Kulihat beberapa ekor udang yang berada diatas piringku. Dengan berat aku mulai menusuk salah satu udang dan memasukannya kedalam mulutku. Bibirku terasa kaku untuk kugerakan. Aku tidak melepaskan kulit udang tersebut dan langsung mengunyahnya. Hanya beberapa kali gigitan dan udang tersebut sudah hancur didalam mulutku. Aku menelannya dengan cepat.
Kuambil udang berikutnya dan memasukannya kembali kedalam mulutku dengan lebih bersemangat, ada rasa lapar yang menerjangku seketika. Aku terus makan dengan cepat dan segera meminta tambahan pada salah satu pelayan yang berada disampingku. Tidak dibutuhkan waktu lama, sepiring tambahan udang sudah diberikan kepadaku dan aku langsung melahapnya dengan cepat.
“Kamu tidak membuang kulitnya, Josh ?” ayah melontarkan pertanyaan.
<Abaikan saja !>
Tanganku terhenti seketika didepan bibirku saat suara itu kembali hadir didalam kepalaku. Kupandangi seekor udang segar didepanku dan melemparnya kemeja dengan terkejut. Ujung bibirku bersisa cairan yang keluar dari tubuh udang yang kumakan dan segera aku membersihkannya dengan kain yang tersedia. Jean dan Toma ikut terkejut melihat tingkahku barusan.
“Ada apa, Josh ?”
“Ti…”
Bibirku kaku untuk menjawab pertanyaan ayah. Aku kesulitan untuk berkata – kata.
<Lapar !>
“Diam !” jeritku.
Sekelilingku terasa hening, bisa kudengar suara tarikan nafas yang berat dari Jean yang duduk diseberangku. Toma hanya diam ditempatnya dan dengan takut aku melihat keayahku yang bangkit berdiri dan berjalan ketempatku.

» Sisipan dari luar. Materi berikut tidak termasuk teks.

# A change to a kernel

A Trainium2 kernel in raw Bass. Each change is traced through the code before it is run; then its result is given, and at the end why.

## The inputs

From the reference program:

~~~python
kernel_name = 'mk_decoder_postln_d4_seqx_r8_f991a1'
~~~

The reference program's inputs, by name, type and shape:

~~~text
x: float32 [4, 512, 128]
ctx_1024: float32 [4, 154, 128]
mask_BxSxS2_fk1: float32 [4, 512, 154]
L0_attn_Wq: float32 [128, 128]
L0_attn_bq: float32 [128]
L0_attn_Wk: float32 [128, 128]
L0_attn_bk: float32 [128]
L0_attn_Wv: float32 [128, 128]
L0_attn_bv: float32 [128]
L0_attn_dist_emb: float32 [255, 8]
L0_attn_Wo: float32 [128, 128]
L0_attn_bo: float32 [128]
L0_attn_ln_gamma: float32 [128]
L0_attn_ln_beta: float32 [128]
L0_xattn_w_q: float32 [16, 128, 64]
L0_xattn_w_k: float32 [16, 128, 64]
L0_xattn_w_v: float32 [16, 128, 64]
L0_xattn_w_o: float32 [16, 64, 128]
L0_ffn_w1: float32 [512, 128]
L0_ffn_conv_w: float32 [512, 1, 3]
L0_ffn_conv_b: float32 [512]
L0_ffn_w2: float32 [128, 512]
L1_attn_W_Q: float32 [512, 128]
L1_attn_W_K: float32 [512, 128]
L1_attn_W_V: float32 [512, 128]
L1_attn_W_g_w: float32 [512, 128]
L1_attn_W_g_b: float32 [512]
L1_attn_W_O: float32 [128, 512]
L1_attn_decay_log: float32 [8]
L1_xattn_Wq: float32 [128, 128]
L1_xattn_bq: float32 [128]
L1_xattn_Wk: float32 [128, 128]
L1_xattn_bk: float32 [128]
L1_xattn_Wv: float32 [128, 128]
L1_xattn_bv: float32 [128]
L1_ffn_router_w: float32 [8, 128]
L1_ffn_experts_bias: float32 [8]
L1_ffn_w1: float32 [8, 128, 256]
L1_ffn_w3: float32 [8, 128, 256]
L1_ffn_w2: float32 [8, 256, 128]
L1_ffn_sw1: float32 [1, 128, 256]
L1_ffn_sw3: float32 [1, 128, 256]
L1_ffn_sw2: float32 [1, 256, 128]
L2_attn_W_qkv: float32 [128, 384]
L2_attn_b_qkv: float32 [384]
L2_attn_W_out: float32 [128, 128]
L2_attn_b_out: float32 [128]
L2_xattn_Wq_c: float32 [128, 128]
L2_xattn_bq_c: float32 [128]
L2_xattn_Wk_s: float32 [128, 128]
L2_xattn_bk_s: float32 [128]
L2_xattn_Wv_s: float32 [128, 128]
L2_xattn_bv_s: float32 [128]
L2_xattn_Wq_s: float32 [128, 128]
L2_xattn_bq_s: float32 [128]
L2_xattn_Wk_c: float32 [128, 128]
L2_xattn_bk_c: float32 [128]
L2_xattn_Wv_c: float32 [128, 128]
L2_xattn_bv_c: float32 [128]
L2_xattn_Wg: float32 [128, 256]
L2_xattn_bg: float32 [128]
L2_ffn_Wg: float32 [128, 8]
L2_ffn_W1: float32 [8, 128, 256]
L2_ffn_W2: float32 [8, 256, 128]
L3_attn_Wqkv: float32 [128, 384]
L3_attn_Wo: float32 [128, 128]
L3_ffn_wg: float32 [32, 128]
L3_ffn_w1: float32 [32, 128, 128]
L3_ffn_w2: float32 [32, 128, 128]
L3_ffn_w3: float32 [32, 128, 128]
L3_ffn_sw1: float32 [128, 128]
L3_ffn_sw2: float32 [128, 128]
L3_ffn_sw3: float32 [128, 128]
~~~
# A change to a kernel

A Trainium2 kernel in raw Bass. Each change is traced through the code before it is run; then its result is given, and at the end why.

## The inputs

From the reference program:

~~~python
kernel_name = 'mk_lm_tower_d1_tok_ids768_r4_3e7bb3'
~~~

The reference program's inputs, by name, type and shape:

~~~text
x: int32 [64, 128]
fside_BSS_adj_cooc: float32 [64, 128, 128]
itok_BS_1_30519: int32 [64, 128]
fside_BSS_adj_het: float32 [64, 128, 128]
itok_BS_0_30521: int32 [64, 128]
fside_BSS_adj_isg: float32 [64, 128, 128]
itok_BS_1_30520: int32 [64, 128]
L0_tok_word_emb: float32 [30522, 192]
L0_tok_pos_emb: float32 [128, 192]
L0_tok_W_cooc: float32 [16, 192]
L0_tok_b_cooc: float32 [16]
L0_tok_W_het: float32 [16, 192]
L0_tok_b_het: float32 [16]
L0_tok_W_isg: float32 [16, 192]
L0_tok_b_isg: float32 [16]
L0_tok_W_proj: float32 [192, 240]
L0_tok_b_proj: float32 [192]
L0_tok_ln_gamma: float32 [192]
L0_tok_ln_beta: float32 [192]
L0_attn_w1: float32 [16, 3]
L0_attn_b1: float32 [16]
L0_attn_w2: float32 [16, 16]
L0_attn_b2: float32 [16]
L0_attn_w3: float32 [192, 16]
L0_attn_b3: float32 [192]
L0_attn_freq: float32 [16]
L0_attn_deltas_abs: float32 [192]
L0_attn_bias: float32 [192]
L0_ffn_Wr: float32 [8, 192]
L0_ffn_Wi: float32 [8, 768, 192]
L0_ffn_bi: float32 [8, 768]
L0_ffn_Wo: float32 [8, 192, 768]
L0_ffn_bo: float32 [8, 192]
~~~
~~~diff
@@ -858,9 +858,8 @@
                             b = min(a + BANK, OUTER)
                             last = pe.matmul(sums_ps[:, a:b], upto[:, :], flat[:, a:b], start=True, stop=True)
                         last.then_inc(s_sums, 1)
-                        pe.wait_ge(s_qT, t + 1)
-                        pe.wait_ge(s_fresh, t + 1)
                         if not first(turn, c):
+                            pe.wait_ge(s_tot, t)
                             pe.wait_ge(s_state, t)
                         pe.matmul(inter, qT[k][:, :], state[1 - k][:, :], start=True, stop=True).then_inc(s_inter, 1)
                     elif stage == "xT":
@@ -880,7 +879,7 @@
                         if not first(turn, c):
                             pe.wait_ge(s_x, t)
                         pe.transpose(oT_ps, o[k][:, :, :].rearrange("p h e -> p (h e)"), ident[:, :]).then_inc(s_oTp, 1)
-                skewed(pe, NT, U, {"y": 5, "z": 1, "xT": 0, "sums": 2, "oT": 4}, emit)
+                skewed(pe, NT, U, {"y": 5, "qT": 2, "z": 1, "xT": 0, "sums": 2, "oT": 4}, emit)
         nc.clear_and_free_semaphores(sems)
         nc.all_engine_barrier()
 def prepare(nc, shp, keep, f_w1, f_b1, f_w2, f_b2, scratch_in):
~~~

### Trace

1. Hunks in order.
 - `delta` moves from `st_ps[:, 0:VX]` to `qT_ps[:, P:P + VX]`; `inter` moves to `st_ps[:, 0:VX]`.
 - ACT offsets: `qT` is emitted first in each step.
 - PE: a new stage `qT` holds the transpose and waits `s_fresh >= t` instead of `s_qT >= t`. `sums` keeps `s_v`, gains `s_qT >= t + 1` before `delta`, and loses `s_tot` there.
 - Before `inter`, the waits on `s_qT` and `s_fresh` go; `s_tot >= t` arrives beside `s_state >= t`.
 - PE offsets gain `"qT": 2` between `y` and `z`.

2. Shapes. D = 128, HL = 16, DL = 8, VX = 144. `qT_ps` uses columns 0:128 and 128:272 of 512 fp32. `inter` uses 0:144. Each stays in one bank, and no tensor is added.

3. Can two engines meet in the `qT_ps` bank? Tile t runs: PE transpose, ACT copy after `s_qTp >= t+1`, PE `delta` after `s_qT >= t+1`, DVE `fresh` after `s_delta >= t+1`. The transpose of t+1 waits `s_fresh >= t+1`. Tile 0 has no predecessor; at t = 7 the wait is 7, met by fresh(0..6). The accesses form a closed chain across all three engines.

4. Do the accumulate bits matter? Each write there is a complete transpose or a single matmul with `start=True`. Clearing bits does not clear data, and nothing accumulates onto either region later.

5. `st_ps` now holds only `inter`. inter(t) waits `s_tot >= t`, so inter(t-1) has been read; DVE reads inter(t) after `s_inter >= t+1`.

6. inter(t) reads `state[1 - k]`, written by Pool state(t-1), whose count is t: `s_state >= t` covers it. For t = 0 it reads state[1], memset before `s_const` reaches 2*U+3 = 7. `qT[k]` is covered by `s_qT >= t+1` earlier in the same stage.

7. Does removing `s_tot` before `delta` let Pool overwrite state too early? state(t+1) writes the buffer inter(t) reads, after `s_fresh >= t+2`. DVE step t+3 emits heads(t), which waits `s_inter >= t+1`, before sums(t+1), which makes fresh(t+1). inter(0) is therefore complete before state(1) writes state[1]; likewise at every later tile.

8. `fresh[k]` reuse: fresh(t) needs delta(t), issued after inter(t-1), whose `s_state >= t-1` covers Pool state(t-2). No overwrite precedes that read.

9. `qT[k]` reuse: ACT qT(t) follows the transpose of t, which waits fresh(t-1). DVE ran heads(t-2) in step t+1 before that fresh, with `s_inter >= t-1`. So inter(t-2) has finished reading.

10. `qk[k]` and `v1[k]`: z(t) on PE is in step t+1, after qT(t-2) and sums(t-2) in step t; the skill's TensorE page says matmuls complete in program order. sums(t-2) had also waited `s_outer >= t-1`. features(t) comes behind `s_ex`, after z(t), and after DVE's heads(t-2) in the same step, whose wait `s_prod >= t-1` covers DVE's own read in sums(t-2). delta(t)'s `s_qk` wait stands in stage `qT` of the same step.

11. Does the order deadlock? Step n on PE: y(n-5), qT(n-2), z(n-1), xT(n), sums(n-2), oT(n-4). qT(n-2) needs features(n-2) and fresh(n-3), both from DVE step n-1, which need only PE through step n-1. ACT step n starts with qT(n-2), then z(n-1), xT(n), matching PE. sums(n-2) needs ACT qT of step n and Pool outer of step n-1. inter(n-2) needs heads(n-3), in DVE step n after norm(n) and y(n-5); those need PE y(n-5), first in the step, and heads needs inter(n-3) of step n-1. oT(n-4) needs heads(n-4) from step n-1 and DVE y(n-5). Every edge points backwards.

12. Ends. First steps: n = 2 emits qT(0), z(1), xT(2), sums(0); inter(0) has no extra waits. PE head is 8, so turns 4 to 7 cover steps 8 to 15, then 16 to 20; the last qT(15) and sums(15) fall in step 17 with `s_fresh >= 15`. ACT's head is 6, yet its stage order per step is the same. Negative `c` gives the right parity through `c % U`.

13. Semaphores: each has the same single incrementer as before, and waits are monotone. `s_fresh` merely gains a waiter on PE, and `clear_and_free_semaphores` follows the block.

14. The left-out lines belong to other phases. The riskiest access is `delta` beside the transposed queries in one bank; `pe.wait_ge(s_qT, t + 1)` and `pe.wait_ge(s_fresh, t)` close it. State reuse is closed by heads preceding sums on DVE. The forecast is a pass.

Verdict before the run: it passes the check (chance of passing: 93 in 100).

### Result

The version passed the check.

“Tuan, mohon maafkan tuan muda.” Toma bangkit berdiri dari tempatnya.
Aku tidak bergerak dari tempatku saat ayah berjalan mendekatiku. Aroma khasnya tercium begitu kental. Toma berdiri diam ditempatnya dan wajahnya mengambarkan kecemasan akan diriku. Ayah memandang Toma lalu berahli pada diriku.
“Pandang aku.” Perintah ayah.
Aku tidak bisa mengangkat wajahku dan melihat kearahnya meskipun hati kecilku begitu ingin melakukannya. Aku kehilangan control akan diriku sendiri.
“Pandang aku !” suara ayah meninggi.
Bibirku terbuka namun tidak bersuara, badanku kaku dan jari jemariku tidak dapat kugerakan. Dengan kasarnya tangan ayah mencengkram leherku, mataku hidup memperhatikan Toma dan Jean yang mulai memasang kuda – kuda mereka untuk menolongku dan terhenti saat ayah mengangkat tangannya lalu mengeluarkan suara lantangnya sambil melihat kearahku.
“Diam ditempat kalian !” ayah memberikan perintah.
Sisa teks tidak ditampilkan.